Router security fears have prompted a researcher to recommend that members of the general public disconnect their D-Link 850L routers from the internet.

Security researcher Pierre Kim revealed his findings in a blog post. The scale of the problem, which includes 10 zero-day flaws, is significant. Threat actors could potentially use the flaws to gain root access and control routers remotely.

News of the flaw adds to a growing body of evidence surrounding the potential threat posed by router security concerns. Users and IT managers alike must stay alert to this risk and follow Kim’s suggestion to disconnect affected routers from the internet.

What Is the Extent of the Router Security Issue?

Kim said in his blog post that the vulnerabilities were discovered in the D-Link 850L, which is a wireless AC1200 dual-band gigabit cloud router. The technology also allows users to take advantage of Mydlink Cloud Services and to interact with their home networks from a distance.

Both versions of the router, revA and revB, are affected by the flaws. The vulnerabilities are such that Kim said he could compromise everything, including the wireless area network, the local area network and the custom Mydlink cloud protocol, in his test.

The 10 zero-day vulnerabilities cover a range of router security concerns, including firmware protection, administration passwords and backdoor access. Kim reported the details surrounding these concerns — and the potential impact on users — in his blog post.
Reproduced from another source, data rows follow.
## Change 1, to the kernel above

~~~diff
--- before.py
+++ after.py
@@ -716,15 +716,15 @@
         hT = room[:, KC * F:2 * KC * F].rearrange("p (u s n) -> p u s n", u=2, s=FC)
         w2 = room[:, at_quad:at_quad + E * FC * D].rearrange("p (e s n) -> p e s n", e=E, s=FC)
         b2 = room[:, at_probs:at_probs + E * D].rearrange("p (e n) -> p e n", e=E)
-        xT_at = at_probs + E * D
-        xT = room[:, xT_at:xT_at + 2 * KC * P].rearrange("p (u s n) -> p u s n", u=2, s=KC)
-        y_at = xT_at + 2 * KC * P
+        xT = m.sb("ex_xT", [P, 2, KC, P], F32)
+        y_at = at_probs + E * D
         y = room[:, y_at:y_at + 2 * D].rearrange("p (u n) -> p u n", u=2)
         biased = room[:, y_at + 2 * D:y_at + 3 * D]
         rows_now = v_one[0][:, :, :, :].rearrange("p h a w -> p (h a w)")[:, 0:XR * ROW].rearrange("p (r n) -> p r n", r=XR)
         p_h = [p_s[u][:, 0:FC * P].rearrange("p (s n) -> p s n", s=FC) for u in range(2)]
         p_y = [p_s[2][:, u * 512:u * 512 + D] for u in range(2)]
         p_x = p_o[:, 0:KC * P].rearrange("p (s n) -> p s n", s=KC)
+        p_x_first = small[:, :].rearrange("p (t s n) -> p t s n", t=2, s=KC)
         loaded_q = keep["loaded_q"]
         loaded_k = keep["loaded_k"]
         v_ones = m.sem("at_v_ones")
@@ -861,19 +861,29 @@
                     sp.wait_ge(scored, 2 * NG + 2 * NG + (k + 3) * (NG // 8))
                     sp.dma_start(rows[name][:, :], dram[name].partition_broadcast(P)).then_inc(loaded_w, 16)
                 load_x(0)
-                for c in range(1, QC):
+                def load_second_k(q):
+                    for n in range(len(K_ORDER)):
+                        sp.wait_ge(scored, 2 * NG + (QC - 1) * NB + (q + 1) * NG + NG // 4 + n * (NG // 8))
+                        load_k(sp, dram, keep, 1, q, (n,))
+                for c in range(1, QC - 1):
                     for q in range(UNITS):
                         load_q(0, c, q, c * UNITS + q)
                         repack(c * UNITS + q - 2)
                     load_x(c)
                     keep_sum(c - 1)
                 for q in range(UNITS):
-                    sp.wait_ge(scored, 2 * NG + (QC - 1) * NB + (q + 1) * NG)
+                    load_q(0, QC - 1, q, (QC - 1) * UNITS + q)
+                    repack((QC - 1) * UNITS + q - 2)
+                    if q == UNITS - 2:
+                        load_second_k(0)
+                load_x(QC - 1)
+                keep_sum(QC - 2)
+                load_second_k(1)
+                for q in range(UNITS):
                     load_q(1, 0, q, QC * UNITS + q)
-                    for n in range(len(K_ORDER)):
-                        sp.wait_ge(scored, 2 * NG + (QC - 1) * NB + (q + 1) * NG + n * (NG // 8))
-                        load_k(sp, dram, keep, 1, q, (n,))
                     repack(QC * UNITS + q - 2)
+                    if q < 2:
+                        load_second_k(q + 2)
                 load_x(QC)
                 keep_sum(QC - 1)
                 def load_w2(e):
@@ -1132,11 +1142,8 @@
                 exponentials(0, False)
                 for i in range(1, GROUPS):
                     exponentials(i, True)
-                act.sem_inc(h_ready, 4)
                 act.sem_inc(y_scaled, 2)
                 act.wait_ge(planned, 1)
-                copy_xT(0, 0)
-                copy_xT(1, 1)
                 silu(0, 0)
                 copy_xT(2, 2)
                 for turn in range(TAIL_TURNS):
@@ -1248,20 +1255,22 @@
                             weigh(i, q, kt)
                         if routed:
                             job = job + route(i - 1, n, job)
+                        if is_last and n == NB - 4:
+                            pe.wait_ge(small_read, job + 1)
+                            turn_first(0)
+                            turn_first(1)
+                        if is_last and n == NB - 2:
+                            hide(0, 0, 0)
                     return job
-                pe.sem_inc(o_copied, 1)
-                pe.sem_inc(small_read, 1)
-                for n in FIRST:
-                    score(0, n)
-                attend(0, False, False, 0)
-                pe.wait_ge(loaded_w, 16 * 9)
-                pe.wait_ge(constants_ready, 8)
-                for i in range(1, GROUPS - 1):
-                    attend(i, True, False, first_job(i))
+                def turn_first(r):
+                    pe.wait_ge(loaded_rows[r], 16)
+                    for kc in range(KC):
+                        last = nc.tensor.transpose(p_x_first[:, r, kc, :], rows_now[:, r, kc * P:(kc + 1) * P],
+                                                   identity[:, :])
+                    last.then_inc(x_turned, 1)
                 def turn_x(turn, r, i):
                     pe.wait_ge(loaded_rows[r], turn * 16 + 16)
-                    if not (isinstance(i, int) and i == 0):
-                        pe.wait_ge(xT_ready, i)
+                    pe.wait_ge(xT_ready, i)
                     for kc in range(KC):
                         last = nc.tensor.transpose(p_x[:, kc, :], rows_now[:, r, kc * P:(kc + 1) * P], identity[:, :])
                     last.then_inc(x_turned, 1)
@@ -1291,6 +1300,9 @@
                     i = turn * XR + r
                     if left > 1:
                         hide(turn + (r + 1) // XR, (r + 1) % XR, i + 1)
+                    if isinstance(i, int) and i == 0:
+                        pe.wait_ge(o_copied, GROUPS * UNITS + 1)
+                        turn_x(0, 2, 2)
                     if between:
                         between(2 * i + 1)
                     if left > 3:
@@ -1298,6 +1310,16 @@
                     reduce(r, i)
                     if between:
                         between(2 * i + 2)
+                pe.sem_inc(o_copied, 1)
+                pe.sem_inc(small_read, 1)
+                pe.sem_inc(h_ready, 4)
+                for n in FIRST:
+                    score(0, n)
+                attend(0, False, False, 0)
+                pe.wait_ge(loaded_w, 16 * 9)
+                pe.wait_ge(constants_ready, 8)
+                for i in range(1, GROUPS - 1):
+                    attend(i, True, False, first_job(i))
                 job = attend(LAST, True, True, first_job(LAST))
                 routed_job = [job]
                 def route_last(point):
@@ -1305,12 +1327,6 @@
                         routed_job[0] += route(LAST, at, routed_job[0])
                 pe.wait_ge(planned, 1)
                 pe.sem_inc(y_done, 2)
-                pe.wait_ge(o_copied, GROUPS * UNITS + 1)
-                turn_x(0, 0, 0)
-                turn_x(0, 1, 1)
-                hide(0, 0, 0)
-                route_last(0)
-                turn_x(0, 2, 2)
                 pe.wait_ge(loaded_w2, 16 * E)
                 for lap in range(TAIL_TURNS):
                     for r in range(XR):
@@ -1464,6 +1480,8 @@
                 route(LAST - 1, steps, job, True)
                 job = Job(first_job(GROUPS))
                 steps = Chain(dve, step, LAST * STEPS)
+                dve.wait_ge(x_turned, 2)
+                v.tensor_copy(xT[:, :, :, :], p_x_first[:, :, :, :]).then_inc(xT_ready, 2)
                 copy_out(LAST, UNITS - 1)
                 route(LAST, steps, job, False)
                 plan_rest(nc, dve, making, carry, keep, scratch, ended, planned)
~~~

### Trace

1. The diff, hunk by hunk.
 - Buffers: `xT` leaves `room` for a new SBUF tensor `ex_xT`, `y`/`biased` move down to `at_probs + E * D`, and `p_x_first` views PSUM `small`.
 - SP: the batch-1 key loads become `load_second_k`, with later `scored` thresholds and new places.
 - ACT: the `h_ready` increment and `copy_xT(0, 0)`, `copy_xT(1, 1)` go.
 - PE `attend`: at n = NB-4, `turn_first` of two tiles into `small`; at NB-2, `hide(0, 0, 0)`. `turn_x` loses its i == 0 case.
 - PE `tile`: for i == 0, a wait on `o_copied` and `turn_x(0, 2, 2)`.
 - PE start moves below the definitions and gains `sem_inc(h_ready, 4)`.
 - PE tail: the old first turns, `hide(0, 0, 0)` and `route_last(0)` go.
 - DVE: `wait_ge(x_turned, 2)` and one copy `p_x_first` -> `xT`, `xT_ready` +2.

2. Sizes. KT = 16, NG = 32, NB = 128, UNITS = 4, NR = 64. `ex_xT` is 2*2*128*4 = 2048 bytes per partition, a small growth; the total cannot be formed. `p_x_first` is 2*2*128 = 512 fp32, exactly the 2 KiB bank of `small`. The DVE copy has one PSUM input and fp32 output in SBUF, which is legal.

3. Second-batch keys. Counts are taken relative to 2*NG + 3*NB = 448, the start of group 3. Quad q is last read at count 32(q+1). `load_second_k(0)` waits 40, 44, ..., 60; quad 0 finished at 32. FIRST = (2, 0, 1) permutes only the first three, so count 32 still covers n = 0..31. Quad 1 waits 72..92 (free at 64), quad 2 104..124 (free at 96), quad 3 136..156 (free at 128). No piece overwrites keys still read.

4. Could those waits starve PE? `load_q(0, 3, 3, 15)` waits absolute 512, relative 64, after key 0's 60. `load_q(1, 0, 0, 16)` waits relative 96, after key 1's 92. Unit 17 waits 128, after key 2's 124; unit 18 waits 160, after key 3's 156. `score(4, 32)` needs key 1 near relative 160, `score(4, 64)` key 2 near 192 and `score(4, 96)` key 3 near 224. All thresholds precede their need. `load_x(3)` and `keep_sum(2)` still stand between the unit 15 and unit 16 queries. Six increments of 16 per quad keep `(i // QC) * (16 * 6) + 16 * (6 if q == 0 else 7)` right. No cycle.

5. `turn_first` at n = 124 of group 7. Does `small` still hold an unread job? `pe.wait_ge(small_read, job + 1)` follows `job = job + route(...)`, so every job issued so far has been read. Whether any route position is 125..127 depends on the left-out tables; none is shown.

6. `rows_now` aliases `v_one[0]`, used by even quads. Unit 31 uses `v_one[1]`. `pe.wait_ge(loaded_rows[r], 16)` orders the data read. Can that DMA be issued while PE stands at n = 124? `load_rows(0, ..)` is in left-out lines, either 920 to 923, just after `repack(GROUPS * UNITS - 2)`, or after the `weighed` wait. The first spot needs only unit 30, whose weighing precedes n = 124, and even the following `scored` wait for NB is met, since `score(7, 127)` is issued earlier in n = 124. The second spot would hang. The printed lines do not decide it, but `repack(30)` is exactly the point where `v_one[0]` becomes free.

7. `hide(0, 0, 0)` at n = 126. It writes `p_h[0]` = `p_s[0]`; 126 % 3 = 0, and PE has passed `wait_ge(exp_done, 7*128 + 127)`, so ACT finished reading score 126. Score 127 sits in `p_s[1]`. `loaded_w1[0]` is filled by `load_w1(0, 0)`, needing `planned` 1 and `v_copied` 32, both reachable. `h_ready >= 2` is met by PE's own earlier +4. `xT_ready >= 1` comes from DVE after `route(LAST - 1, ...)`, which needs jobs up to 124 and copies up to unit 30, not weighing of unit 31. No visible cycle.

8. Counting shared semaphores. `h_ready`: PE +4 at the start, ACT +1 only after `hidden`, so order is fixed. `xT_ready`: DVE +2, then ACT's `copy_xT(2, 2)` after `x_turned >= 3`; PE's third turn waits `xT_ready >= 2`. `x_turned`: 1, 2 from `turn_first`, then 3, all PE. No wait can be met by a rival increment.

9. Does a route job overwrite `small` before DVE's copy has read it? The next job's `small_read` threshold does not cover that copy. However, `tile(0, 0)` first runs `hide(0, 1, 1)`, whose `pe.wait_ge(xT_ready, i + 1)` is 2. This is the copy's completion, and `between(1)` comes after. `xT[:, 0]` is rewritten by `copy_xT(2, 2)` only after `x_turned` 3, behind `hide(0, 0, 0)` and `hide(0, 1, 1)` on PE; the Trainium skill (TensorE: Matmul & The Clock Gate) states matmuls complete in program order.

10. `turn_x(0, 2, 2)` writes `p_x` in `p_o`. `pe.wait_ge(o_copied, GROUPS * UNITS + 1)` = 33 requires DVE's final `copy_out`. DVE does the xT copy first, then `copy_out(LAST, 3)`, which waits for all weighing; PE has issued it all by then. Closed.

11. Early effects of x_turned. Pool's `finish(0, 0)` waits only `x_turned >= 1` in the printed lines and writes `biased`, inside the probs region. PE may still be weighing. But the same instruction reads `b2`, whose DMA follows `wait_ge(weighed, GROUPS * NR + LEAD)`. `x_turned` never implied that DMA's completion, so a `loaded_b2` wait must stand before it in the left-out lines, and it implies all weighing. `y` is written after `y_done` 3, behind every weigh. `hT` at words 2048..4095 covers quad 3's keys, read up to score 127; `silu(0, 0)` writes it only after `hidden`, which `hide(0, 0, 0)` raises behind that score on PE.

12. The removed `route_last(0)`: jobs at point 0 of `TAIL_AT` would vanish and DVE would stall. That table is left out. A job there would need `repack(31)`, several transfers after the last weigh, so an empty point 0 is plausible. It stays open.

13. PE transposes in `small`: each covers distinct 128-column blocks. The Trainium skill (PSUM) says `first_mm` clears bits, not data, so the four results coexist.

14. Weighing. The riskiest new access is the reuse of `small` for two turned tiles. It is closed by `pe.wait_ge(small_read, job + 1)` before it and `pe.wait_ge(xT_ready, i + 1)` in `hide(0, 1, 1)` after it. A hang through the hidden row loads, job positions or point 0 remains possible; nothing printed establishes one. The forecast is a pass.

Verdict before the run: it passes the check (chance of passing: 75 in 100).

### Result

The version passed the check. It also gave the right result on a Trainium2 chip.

How Were the Vulnerabilities Discovered?

Kim found the bugs in June, while the advisory note was created in July. The public advisory emerged on security mailing lists recently. He explained, “The D-Link 850L is a router overall badly designed with a lot of vulnerabilities.” He advised members of the public to “immediately disconnect vulnerable routers from the internet.”

The researcher published his results after encountering difficulties in previous exchanges with D-Link. His research was revealed without coordinated disclosure because of what he perceived to be a lack of prior consideration about security at D-Link.

D-Link apparently downplayed the findings and suggested Kim found the issues by chance, reported ZDNet. The publication contacted D-Link but has yet to receive a response, suggesting it will update the story if it hears any additional information.

What Is the Scale of the Problem?

News of the router security issues should raise alarm among members of the public. Security researcher and chairman of the GDI Foundation, Victor Gevers, estimated there are about 95,000 D-Link 850L routers that are potentially exposed, reported Bleeping Computer.

The scale of the problem, including 10 zero-day vulnerabilities, is alarming, as noted by the International Business Times. The publication reported that the U.S. Federal Trade Commission sued D-Link recently, suggesting the manufacturer relied on inadequate security measures that left users vulnerable to hacking.

It is also worth noting that router security has long been viewed as a potential weak point. Late last year, fraudsters claimed to have compromised 3.2 million home routers by pushing a new firmware update that caused the devices to reach out to malicious servers even after being reset.

Other manufacturers have also been affected by router security issues. Cisco announced a critical router vulnerability last year and Ubiquiti Networks issued a security alert in May 2016 as a response to reports that its routers had seen infections performed by a worm. Users and managers should take note of these alerts and should always run firmware updates.